Harry Truman recalled the old teachings of Kansas City's now defunct Pendergast machine, which pushed him into big-time politics: never forget a friend or an enemy. When Attorney General Biddle began to consider a fourth-term renomination for Maurice Milligan, U.S. attorney in Kansas City who sent platoons of Pendergast henchmen to jail for vote frauds, Harry Truman balked, told newsmen he preferred a friend in Milligan's place. Pressed for a further reason, the Vice President, who had campaigned for Term IV for Franklin Roosevelt, explained: "[Milligan's] been in office twelve years and that's long enough."

Captain Jonathan Wainwright 5th, son of the Japs' No. 1 U.S. prisoner of war, and a veteran of the U.S. Merchant Marine since 1933, was decorated with the Mariner's Medal for injury received in enemy action.

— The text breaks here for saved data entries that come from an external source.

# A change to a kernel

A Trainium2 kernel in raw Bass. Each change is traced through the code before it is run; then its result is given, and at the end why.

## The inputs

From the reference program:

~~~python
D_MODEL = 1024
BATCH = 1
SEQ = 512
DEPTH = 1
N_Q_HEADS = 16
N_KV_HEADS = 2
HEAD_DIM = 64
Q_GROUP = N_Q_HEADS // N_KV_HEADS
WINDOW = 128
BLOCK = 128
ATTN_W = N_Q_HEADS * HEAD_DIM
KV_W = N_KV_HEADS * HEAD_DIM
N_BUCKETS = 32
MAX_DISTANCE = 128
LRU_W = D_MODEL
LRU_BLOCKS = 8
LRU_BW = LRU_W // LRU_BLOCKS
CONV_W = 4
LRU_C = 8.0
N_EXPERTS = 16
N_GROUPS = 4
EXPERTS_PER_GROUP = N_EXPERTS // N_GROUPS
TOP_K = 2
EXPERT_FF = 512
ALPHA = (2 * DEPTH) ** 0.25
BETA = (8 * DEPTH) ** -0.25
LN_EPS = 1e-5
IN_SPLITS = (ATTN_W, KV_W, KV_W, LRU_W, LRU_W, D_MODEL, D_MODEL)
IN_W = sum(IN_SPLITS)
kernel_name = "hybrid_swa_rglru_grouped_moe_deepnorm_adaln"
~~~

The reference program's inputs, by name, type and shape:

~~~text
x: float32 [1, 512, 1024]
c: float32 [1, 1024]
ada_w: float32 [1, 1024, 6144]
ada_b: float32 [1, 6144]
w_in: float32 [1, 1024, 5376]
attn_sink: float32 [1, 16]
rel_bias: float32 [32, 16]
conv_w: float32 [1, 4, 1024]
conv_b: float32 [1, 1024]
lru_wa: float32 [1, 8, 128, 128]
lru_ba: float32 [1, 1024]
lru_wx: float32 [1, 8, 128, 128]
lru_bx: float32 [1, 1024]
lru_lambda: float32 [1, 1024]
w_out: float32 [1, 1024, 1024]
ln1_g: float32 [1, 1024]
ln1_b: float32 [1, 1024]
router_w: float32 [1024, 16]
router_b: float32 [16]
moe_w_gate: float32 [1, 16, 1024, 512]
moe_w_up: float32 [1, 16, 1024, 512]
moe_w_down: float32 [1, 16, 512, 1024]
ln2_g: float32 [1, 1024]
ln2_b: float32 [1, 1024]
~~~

Marguerite ("Missy") Le Hand, the President's longtime confidential secretary who died last year, made provision in her will for both Franklin and Eleanor Roosevelt. They were free to choose whatever furnishings they wanted from her White House suite, one book each from her library.

Cordell Hull, 73, who quit his $15,000-a-year job as Secretary of State because of ill health, landed on another Government payroll. As long as he was working for the Government, ex-Captain Hull of the 4th Tennessee Volunteer Infantry (which saw service as a pacification force in Cuba) had declined to accept his over-age-65 pension. But after his resignation, Hull applied, now receives his $75 a month along with almost 130,000 other Spanish-American War veterans.

Sherman Billingsley, suave, sleepy-eyed host of Manhattan's Stork Club, accepted congratulations from cafe society as the author of a 6,000-word history of nightclubs, to be printed in the next edition of the Encyclopedia Britannica--which is noticing nightclubs for the first time in 177 years of publication. Pocketing his $120 (the scholar's rate of 2-c- a word) Author Billingsley lost no time about getting in a professional plug: "Nightclubs are here to stay. Curfews and taxes can't kill them . . . even the Britannica has come to realize. . . ."

Calm and Troubled Minds

Booth Tarkington, 75-year-old, two-time Pulitzer Prizewinning novelist and connoisseur of art, who summers at Kennebunkport, Me., attacked the Kennebunkport post office mural, an old WPA project depicting bulgy bathers on a beach. Author Tarkington regarded the work as "painful to Kennebunkport's old timers. Why, Kennebunkport doesn't even have a bathing beach."

Gualberto Villarroel, handsome, soldierly President of Bolivia, motored with his family past some hitchhikers, drew up short when a bullet whanged through his car door. Police found the Villarroels unhurt. When the suspected assassins turned out to be workers on a spree, they were released with a practical Latin explanation: "No connection with politics. Just drunks."

Lieut. Stephen Early Jr., 21-year-old son of the President's No. 1 secretary, abed with wounds in a European hospital, got a surprise visit from his father, in Europe on an Army public-relations mission.

Winston Churchill growled like an angry bulldog when Laborite M.P. Richard Stokes accused him of lying to the House of Commons (in a flowery praising of British tanks), demanded that Stokes "repeat his exact words," appeared mollified when Stokes substituted for the word "lie" the Victorian phrase, "terminological inexactitude."